The recursive algorithms work on a segment-to-segment basis, which requires

only a small extension between serial chains and trees; this extension is

purely bookkeeping. We haven't implemented that yet, but we have concrete

ideas how to tackle that problem.

We have been studying the following things during the last years, and have

come to some design ideas (which we can discuss further on the list, if you

like; I would, for sure :-)):

- KDL is ready to represent kinematic chains that are trees and graphs.

- we still miss "standards" to represent stiffness/compliance (joint space

and Cartesian space), damping/inverse damping, inertia/mobility.

- we think we need two complementary APIs: a semantic API that is

independent of the computational solver, and the mathematical API, one

for each solver. For example: the inverse position kinematics problem has

the same semantic form for all kinematic chains, e.g.

JointVector = InversePositionKinematics(chain, CartesianPose).

But different solvers are possible: analytical (for specific kinematic

design), and numerical (with a variety of approaches).

Going to velocity and acceleration levels, and certainly to dynamics,

makes this splitting between semantics and solvers even more useful.

The semantic APIs are easy to define, and we have to have a good approach

to define concrete solver APIs. This shouldn't be too difficult: each

concrete solver adds solver-specific data structures and properties to the

interface, which could be taken together in one single solver class, which

is added to the semantic API. Also the mathematical representation of the

kinematic and dynamic objects should be specified for each

abstract/semantic "kinematic chain".

- one should have separate objects (both data structures and algorithsm)

for the following (to be strictly decoupled!) components:

- "system" (kinematic chain): representing the connection structure and

the fixed geometric and dynamic paramters;

- "solver": extra parameters for each solver, such as "epsilon" values

for numerical approximation; tree-transversal representations for most

recursive methods; specific numerical algorithms, such as O(N) or

O(N^3) methods, etc.

- "state": the values of joint and Cartesian objects (position, velocity,

acceleration, torque, force) at a specific instant in the solver's

computation; intermediate computational results in recursive solvers;

"distance" to singularities; etc.

- "operators": temporary objects in the solver, such as (SVD

decompositions of) Jacobian matrices; frames at intermediate joints; etc.

- "study": a "trajectory" of inputs (both explicit setpoints and implicit

constraints) and desired outputs, and a time frame over which the

"state" of the "system" must be calculated (and stored for later analysis

or visualisation);

- "control": how to use the output of the forward/inverse

kinematics/dynamics to move the robot to the next time instant.

- 'persistency formats' with which to read from, and write to, file (or

"stream") all of the objects above, with both XML and binary file formats.

- we would like to start with a "damped least-squares" like solver, with

both a recursive O(N) method and a traditional O(N^3) Newton-Euler; and

with an instantaneous solver and a "closed loop inverse kinematics"

"filter".

Relevant literature for the O(N) solvers comes from: Vereshchagin;

Featherstone; Rodrigues and Jain.

- we have simple interfaces to Blender (via Python), in order to visualise

results, and we have ideas about how KDL could replace the current simple

(and erroneous) IK function of Blender.

- in our research of the last two years, we have developed an integrated

task specification approach that is based on kinematic loops, and that

fits to all kinds of controllers and estimators and sensors.
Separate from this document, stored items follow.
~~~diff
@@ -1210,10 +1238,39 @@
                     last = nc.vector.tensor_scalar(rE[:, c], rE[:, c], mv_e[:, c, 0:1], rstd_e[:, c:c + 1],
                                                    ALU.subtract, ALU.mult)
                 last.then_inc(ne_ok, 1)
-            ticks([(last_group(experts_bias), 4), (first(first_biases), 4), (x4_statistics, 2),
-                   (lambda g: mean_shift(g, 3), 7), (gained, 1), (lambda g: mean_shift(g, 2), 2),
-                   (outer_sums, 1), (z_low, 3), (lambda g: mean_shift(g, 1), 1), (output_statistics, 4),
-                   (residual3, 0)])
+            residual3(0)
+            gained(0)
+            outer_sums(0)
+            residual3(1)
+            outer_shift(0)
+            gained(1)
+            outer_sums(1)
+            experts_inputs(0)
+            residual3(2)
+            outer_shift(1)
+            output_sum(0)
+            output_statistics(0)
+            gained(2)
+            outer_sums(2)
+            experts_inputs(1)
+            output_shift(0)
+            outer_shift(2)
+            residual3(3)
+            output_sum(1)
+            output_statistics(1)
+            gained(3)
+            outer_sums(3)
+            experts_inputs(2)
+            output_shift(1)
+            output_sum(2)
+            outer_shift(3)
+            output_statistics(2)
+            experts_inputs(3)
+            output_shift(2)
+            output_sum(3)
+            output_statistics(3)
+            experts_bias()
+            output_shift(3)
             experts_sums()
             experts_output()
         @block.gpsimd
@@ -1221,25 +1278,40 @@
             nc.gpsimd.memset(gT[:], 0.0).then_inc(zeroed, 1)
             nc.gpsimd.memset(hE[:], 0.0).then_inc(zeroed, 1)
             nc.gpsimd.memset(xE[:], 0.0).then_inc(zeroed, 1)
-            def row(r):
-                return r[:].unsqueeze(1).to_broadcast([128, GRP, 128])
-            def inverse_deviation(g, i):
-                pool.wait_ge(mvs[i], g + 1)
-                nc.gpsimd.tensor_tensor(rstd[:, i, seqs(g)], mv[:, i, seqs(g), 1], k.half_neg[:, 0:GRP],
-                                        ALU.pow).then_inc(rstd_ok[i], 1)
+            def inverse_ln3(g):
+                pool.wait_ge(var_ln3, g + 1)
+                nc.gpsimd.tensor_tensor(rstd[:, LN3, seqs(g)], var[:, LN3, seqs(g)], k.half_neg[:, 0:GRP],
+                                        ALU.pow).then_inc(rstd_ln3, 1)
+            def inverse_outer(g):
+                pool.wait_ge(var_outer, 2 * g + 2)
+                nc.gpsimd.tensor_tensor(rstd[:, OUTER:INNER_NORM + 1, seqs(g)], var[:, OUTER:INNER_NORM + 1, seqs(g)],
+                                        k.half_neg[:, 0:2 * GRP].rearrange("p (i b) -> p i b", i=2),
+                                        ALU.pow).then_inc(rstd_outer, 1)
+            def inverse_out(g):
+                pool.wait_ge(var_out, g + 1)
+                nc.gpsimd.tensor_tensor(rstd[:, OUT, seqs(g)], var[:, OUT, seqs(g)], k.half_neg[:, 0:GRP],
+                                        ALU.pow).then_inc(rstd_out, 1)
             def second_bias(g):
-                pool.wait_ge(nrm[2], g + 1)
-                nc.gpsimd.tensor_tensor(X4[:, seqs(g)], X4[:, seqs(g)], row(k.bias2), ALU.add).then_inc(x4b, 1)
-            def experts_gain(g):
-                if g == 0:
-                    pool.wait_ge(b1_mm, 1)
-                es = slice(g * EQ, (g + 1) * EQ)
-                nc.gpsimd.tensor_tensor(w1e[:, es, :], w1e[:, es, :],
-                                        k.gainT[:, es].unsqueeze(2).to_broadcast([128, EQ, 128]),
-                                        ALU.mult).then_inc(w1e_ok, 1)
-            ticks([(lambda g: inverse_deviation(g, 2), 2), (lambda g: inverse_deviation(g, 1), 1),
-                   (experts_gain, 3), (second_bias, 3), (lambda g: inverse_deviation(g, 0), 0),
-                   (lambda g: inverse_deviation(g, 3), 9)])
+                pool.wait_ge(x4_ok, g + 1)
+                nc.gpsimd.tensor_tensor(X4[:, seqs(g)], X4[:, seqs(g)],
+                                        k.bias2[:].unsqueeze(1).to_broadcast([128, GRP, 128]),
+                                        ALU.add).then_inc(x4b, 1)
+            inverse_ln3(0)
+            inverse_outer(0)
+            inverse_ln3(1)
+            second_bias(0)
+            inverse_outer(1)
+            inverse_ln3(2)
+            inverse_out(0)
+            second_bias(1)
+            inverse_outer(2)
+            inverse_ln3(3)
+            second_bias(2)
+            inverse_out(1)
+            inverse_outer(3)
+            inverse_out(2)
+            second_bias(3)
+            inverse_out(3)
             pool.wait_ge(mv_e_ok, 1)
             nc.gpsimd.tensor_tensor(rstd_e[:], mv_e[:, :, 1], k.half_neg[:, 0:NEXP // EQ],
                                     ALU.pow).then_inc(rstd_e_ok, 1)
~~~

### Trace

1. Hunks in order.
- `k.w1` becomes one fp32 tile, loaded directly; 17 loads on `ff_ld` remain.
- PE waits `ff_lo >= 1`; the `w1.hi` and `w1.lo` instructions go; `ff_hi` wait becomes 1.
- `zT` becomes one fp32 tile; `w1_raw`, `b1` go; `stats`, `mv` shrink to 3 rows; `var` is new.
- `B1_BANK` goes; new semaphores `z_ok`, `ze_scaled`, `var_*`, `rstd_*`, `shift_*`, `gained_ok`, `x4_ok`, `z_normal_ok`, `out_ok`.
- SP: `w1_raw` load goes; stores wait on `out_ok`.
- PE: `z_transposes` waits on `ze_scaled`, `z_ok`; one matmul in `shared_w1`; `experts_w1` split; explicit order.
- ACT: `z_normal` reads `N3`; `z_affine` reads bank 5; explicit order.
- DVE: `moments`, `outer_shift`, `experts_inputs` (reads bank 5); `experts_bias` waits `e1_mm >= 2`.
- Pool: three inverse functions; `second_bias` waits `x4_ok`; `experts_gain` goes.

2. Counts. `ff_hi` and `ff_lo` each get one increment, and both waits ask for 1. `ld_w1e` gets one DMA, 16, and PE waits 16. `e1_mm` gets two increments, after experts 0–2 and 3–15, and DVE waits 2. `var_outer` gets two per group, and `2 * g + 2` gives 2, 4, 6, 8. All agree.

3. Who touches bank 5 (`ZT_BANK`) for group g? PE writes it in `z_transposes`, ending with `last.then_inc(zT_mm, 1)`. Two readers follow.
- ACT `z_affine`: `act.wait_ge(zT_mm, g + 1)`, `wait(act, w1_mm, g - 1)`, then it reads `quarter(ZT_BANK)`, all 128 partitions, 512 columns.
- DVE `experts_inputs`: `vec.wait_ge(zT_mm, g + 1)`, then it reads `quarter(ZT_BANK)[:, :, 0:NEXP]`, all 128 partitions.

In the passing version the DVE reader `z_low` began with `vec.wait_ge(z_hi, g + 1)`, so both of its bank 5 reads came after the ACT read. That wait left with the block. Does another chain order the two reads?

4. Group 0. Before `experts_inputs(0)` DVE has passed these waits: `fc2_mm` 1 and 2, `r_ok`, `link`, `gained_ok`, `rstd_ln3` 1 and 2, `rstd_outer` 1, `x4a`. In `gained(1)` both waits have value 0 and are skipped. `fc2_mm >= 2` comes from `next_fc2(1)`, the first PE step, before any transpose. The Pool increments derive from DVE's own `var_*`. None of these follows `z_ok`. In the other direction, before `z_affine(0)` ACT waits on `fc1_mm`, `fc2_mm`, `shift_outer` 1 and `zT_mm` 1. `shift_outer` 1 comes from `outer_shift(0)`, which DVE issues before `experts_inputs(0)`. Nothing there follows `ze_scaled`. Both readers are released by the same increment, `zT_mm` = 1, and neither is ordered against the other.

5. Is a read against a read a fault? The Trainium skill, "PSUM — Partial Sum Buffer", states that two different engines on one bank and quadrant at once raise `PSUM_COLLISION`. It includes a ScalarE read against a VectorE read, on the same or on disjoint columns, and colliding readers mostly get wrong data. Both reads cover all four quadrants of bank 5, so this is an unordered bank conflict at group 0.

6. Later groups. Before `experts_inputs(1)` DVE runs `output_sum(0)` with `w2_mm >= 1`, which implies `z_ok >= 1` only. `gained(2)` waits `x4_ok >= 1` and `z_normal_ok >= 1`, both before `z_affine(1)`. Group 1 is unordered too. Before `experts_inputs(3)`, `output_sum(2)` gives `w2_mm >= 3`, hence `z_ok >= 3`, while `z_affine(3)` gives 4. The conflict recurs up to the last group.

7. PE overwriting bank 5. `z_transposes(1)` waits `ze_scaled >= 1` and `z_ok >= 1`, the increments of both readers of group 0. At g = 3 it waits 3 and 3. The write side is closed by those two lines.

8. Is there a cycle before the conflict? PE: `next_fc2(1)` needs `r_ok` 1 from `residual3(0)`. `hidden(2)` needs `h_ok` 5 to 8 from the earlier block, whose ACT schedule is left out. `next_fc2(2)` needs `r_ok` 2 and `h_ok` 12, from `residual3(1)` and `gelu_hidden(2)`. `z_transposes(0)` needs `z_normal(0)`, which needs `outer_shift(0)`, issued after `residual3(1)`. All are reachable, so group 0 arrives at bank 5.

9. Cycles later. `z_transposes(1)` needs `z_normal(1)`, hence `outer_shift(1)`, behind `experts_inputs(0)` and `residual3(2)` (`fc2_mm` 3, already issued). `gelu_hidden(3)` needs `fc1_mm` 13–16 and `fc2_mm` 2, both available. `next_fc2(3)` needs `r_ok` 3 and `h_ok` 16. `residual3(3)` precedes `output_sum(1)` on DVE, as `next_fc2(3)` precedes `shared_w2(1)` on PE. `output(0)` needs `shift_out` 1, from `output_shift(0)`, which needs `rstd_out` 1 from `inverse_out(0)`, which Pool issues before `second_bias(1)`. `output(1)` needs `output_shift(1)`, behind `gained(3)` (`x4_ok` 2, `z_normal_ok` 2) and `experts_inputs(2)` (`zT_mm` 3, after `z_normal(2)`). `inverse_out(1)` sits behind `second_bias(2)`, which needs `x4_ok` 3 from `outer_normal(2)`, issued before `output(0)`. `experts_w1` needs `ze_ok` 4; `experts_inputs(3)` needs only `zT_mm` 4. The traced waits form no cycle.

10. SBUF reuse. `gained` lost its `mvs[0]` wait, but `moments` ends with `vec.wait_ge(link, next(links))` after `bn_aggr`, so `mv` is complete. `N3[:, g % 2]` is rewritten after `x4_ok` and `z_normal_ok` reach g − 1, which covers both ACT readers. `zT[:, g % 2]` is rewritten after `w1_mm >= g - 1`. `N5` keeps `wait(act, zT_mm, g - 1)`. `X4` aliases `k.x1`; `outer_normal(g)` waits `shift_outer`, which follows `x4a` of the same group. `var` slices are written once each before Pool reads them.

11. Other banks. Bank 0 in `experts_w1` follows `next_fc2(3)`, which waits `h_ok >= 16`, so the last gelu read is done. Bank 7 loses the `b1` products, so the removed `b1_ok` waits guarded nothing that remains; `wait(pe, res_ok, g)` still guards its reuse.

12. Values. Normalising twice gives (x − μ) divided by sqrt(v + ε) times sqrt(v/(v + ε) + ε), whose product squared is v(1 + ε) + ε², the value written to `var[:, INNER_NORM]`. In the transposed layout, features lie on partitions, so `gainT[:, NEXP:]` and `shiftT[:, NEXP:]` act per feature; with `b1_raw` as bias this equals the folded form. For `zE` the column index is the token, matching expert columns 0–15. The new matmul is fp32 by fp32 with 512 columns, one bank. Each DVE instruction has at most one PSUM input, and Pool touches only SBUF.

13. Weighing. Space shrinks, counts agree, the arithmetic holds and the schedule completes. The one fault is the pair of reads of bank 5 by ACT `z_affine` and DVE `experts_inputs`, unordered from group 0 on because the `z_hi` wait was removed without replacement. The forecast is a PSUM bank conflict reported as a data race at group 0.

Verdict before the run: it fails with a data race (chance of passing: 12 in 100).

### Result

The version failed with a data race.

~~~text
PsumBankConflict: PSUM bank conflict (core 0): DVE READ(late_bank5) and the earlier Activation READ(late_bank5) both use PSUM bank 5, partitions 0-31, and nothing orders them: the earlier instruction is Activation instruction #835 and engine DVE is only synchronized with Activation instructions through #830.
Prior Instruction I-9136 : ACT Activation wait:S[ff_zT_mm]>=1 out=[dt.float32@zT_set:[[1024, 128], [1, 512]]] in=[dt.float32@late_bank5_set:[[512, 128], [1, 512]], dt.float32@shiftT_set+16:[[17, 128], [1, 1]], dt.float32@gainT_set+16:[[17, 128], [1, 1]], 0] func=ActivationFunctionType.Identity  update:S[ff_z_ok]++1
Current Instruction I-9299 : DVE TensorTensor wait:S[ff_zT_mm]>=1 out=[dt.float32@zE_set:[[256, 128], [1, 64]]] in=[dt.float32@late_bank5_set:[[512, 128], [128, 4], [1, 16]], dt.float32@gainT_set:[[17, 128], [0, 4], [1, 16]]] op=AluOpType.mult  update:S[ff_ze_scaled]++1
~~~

KDL will be

extended to support this task specification framework; Ruben has done

already some preliminary (currently too demo-specific :-( ) work on this.

We can do, for example, force control and visual servoing with the same

"system".

- the work by Khatib is impressive, with respect to the control problems

they solve in their approach: internally, the mass matrices and motions

are calculated with recursive O(N) methods, but their control uses

explicit (inertia-weighted) pseudo-inverses. They haven't published any

details about the implementations, but a good overview of what they have

as functionality for humanoids can be found in the recent publications of

Luis Sentis, a PhD student of Khatib:

- I am preparing (since a long time already...) a paper that takes all

these (linear!) constraints into account in the same recursive approach,

including the task priority-based controllers of Khatib. I hope I will

find the time to finish it... But I don't know whether a fully recursive

method will be computationally more efficient than Khatib's approach.
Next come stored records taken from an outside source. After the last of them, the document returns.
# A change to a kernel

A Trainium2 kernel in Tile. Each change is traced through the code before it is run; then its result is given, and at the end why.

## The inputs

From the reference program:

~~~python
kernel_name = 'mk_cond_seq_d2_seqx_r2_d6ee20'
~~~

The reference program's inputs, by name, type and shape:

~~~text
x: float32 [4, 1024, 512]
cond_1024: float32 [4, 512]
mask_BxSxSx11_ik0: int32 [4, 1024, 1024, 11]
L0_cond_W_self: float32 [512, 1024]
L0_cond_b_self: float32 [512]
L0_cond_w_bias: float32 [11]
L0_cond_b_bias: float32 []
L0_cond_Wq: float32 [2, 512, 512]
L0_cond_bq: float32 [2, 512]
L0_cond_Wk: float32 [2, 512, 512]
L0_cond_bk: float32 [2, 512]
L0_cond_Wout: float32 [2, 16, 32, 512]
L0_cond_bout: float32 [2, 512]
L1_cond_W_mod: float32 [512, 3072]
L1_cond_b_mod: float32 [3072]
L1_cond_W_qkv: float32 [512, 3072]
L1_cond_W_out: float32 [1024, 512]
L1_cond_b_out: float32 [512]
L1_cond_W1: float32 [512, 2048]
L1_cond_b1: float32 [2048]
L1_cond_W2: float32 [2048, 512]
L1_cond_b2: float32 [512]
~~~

- I want to design a KDL API (semantic and mathematical) that can do all of

Khatib's stuff, since I think they have 'done it all' and certainly ahve

the richest feature set of all kinematic and dynamic libraries...

So, please comment on how well or bad this "roadmap" fits with yours, and

where your priorities lie. Rougly said, we will prefer to cooperate on

contributions that fit into this roadmap :-)

Herman

Disclaimer: http://www.kuleuven.be/cwis/email_disclaimer.htm

## adding serial-chain dynamics to KDL

On Tue, 15 Jul 2008, Herman Bruyninckx wrote:

>> We are looking at implementing serial-chain dynamics using an iterative

>> Newton-Euler method. We are using the KDL data structures and were hoping

>> this could be incorporated into KDL eventually.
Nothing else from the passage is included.